One interesting little Treasury Department paper focused on the problems the IRS would face when it tried to measure wealth after a nuclear attack. Consider a firm whose principal assets consist of a professional football team valued, pre-attack, at $15 million, the study said. Suppose that the players survived the attack and that all the debts of the team were fully paid up. Any plan to levy a net-worth tax post attack must face up to the fact that this firms relative worth in real terms is certainly not going to be the same as pre-attack.

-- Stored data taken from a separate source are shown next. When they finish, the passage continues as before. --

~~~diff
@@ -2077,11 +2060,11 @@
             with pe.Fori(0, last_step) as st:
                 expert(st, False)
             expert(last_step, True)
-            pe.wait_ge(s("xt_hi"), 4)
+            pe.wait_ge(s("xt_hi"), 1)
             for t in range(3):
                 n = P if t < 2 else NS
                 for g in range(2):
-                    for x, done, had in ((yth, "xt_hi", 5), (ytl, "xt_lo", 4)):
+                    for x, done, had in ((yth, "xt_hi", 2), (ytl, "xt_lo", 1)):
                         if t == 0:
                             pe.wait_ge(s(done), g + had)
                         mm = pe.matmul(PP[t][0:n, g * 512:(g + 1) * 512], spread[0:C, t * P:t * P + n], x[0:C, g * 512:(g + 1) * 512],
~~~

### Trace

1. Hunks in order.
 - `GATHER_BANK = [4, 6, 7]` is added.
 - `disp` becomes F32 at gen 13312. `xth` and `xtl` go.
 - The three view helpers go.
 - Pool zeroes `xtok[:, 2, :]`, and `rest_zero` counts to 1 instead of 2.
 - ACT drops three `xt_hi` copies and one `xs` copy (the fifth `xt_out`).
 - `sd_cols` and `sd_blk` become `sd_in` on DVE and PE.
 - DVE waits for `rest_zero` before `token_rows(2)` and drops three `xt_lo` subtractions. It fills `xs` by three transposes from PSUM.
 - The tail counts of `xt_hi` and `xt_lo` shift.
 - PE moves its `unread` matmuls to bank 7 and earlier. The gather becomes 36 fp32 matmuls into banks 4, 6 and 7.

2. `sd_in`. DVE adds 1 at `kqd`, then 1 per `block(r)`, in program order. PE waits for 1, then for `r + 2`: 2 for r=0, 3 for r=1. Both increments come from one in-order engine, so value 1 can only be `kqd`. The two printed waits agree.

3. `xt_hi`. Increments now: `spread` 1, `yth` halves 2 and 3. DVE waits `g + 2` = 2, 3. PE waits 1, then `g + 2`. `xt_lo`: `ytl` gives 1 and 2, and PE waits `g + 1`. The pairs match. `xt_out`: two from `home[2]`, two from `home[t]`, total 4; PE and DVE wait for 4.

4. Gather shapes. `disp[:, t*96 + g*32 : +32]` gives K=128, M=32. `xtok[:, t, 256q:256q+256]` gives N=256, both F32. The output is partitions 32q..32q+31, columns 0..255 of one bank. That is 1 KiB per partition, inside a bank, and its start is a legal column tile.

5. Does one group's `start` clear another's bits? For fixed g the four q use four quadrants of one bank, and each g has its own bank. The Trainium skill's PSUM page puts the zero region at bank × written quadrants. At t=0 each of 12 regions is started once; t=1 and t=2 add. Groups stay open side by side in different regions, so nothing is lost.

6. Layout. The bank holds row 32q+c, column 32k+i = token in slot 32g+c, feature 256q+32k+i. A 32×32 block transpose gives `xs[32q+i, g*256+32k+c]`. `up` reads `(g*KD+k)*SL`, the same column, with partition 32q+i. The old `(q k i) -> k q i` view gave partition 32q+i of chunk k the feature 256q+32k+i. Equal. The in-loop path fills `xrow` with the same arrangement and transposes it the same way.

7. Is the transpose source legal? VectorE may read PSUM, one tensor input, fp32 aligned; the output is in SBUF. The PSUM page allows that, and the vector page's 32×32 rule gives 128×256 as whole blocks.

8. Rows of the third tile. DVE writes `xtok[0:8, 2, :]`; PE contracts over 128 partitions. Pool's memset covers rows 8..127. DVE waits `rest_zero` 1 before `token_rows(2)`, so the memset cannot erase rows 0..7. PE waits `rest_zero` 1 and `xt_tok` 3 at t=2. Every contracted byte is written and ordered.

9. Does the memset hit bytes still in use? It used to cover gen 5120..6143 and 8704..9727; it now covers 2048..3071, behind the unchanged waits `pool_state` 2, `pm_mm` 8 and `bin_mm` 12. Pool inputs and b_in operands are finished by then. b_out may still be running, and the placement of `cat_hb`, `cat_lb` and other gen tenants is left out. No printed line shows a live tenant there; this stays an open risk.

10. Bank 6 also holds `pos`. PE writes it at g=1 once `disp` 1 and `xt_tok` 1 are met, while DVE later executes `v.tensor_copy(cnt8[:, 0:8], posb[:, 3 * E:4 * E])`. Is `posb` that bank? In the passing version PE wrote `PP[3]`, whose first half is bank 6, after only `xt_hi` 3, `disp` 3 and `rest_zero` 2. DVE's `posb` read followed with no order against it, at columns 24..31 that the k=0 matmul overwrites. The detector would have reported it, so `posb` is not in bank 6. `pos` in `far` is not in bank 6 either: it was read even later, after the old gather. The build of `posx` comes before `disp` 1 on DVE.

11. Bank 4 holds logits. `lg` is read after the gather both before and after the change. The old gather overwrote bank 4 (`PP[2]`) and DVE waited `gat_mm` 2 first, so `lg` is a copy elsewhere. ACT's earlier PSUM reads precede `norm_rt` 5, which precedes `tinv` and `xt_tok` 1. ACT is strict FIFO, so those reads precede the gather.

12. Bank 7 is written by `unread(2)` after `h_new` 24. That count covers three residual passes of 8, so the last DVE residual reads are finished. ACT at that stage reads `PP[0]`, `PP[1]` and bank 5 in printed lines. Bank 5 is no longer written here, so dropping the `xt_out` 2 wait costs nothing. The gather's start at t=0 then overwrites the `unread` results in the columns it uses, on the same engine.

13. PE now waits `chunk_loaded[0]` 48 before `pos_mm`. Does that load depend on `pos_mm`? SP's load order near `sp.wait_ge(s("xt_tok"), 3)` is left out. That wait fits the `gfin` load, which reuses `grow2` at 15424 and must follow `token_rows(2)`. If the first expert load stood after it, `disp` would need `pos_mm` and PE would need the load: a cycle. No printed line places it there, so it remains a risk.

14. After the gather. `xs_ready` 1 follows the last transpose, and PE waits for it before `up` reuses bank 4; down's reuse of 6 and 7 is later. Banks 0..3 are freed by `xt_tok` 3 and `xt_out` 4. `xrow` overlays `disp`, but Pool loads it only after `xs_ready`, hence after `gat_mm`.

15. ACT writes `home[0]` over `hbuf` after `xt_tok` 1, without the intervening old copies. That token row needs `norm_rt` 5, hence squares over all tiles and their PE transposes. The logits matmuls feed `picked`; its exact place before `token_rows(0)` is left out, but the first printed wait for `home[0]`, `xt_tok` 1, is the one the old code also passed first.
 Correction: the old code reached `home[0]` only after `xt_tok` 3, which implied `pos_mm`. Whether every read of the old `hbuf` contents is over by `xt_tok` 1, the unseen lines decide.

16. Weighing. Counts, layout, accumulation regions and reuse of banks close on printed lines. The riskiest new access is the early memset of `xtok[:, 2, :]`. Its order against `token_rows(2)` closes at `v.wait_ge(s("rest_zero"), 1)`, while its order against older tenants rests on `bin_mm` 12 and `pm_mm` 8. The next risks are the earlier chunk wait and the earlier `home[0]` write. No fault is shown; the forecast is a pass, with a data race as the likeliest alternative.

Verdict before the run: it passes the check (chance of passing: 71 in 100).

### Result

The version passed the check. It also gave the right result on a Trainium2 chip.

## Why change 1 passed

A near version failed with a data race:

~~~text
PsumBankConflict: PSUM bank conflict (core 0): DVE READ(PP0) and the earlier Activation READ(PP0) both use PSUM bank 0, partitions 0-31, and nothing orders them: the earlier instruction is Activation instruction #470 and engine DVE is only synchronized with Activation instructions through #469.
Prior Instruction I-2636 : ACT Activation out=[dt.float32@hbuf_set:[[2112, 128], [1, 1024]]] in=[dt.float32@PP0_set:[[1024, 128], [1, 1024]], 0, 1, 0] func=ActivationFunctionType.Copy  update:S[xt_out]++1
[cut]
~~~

Once they had completed their deliberations, the Treasury Department and the IRS decided the time had come to ask Congress to grant the agency vast standby powers that might be needed should nuclear war actually commence. On October 31, 1977, IRS Commissioner Jerome Kurtz said the basic purpose of the [proposed] legislation is to provide maximum flexibility and decentralization of authority in order that the Internal Revenue Service may effectively carry on operations in areas that have been subjected to an enemy attack.

But even after Congress had approved the emergency powers legislation, the Treasury Department continued to worry about whether or not in the post-attack confusion the IRS would actually be able to collect taxes based on individual income. If there is sufficient damage to the records normally required to document and determine income, it would be necessary to scrap the income tax system as we know it, concluded a 1981 policy paper, Design of an Emergency Tax System.

Instead of an income tax, one could design a general sales tax which would raise the revenue required. Such a tax should be implemented in this situation with as few as possible exemptions from the tax base. This has the dual feature of simple administration and the encouragement of savings to aid in the rebuilding of capital stock since with a consumption base, savings is exempted from the tax.

The 1981 Treasury study concluded that the general sales tax on final sales would have to be approximately 20 percent in order to replace current individual and corporate taxes, social security taxes and estate and gift taxes. (In a subsequent paper, it was decided that the sales tax would have to be upped to 24 percent.)